But, for all the grief it’s causing, Protocol 321 may be the least of Upjohn’s problems. Far more critical to the U.S. Food and Drug Administration’s 1982 approval of Halcion was a clinical trial called Protocol 6045. Unlike Protocol 321, a six-week tolerance study conducted on 58 healthy prison inmates, Protocol 6045 included four 28-day studies involving 129 true insomniacs. It was the largest of three trials the FDA deemed “pivotal” to Halcion’s approval. The problem, overlooked by FDA officials until NEWSWEEK brought it to their attention last week, is that most of the evidence from Protocol 6045 is worthless. More than half of the study’s participants were enrolled, treated and examined by a confessed fraud.
Dr. William C. Franklin, an internist at the Clinic of the Southwest in Houston, helped a number of pharmaceutical companies test new drugs during the 1960s and ’70s. But in the fall of 1982, Franklin’s career as a clinical researcher came to a halt. An FDA investigation showed that he had fabricated patient records or failed to report adverse reactions in several drug studies. No one accused him of falsifying his Halcion data, but he agreed in a statement dated Oct. 20,1982, that in light of his violations he would not participate in any study of “investigational new drugs or devices.” On Nov. 24, nine days after it approved Halcion for marketing, the FDA sent letters to Upjohn and nine other companies, notifying them that Franklin had been disqualified. “FDA will not accept data from Dr. Franklin’s studies in support of claims for products within FDA jurisdiction,” the letter read. “Please determine whether, after his data are removed from consideration, those data remaining are adequate to justify all claims for safety and efficacy.”
Five months later, Upjohn wrote back to say that Franklin’s role in the Halcion trials had been negligible. E. L. Schumann, director of regulatory affairs, noted that Franklin had participated in three studies. But he didn’t mention that those included Protocol 6045–even though it was the largest of three pivotal studies and Franklin had enrolled 52 percent of the patients. He simply noted that Franklin had participated in two other studies (Protocol 6040 and Protocol 6041) that generated data on adverse reactions. Protocol 6041 was in fact the second largest of Upjohn’s three pivotal studies, and Franklin had enrolled 18 percent of the patients. But Schumann didn’t mention that either. Instead, he asserted that since Franklin was responsible for just 4 percent of the patients in a large group drawn from various unspecified studies, “it is unlikely that the deletion of his data would have a meaningful impact on the overall incidence of reactions.” Upjohn stands by that account. “When we got notification from FDA, we analyzed the safety profile extensively,” says Upjohn spokesman Philip Sheldon. “Franklin’s data didn’t affect it at all.”
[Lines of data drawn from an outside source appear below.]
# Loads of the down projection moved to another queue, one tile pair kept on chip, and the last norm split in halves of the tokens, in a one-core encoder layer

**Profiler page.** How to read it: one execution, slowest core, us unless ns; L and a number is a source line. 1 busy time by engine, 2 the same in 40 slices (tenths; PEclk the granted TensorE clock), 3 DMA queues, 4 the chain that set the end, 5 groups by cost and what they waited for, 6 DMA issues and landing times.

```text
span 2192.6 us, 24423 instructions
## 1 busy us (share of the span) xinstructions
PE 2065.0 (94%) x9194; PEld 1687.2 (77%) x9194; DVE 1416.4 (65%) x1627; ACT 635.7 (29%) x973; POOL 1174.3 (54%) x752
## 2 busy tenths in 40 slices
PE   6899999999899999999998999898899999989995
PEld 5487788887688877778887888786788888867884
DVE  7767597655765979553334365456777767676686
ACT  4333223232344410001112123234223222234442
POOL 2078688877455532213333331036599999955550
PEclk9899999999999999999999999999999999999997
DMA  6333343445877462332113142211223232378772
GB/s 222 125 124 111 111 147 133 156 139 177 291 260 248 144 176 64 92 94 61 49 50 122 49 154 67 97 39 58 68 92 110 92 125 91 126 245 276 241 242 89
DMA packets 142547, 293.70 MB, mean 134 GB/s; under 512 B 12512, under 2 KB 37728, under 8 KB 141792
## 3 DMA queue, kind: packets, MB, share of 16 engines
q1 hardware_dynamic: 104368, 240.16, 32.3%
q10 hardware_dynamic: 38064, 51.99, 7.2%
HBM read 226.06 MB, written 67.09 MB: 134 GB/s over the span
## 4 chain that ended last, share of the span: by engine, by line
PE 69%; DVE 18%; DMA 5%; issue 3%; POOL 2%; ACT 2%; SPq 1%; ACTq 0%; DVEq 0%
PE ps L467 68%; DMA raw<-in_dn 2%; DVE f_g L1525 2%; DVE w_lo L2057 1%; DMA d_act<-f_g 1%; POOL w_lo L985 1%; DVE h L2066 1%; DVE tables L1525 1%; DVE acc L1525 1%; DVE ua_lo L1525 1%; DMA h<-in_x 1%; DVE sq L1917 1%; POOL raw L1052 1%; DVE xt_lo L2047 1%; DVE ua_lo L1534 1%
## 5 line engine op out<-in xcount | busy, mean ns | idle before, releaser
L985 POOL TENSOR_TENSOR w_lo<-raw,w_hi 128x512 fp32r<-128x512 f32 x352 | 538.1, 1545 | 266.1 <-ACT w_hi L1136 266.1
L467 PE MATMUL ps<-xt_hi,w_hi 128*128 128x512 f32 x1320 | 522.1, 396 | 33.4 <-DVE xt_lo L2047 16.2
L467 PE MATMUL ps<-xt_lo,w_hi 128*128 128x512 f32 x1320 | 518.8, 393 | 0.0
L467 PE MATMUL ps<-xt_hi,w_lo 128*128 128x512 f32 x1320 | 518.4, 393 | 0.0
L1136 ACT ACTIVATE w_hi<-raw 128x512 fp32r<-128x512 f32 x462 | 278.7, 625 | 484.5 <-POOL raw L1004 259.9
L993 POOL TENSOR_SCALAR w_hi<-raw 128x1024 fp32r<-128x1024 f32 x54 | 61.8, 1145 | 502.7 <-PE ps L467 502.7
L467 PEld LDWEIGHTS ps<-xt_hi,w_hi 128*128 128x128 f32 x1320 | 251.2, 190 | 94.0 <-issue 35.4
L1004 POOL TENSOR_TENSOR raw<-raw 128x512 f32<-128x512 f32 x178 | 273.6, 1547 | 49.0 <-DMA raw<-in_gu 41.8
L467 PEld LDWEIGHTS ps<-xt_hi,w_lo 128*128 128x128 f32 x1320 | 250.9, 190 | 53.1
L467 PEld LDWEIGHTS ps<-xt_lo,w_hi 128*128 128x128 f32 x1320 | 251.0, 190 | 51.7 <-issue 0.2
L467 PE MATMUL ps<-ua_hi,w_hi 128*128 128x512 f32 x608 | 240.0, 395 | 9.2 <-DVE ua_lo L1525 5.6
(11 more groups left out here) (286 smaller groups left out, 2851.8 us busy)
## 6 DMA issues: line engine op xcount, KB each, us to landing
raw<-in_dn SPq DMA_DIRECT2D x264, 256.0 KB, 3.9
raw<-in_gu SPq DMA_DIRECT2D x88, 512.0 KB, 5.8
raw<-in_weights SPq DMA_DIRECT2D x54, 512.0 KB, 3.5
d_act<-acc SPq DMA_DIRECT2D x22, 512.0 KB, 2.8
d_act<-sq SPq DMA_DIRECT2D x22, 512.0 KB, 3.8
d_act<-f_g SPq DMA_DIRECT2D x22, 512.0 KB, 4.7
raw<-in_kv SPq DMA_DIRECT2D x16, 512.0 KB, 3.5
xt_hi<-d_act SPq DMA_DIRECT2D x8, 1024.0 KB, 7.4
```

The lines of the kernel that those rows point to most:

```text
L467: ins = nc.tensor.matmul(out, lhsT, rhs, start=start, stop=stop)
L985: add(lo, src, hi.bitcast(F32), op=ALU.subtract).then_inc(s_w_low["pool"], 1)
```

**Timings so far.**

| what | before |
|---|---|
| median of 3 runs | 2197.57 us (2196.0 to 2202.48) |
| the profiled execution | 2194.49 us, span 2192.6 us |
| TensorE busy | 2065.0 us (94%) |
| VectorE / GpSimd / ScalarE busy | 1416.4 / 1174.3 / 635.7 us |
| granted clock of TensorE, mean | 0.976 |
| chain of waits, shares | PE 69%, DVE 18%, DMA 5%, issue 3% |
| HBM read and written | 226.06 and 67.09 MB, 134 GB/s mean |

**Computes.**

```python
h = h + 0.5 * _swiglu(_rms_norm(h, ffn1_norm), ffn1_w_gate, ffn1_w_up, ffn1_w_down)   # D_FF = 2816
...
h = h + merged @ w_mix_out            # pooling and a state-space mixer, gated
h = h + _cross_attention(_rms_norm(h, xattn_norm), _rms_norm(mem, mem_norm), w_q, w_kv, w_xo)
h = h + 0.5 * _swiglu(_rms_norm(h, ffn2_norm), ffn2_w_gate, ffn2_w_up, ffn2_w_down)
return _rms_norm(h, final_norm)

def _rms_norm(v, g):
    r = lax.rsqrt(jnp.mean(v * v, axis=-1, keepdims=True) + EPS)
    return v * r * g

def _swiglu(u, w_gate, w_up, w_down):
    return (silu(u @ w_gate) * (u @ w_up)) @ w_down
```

FDA officials were astonished last week to discover the true impact of Franklin’s work. They’re now scrambling to determine whether Halcion’s 1982 approval was even warranted. Luckily for Upjohn, the agency won’t look only at the studies it deemed pivotal at the time. The FDA is already reviewing the drug’s entire record in light of the controversy over Protocol 321. And Dr. Robert Temple, director of new drug evaluations, guesses there is now enough additional evidence on Halcion to justify the drug’s license. But Temple, like other FDA officials, feels duped. “This letter is just stunning,” he says. “It’s obviously incomplete, inaccurate in part and generally misleading.”
Upjohn dismisses that charge. “We’ve reviewed all our communications with the FDA,” says Sheldon. “There was no attempt on our part to be deceptive.” He adds that since FDA has all the Halcion studies on file, nothing they contain should come as a surprise. Why didn’t anyone at FDA glance at the records back in 1983? How did the omissions in Upjohn’s account go unnoticed for nearly a decade? “Upjohn’s letter came to us,” says Dr. Alan Lisook, chief of the FDA’s clinical investigations branch. “We saw it and said it looked reasonable. We felt there were problems with an investigator. We had no indication there might be problems with the sponsor.” Those problems are now unmistakable.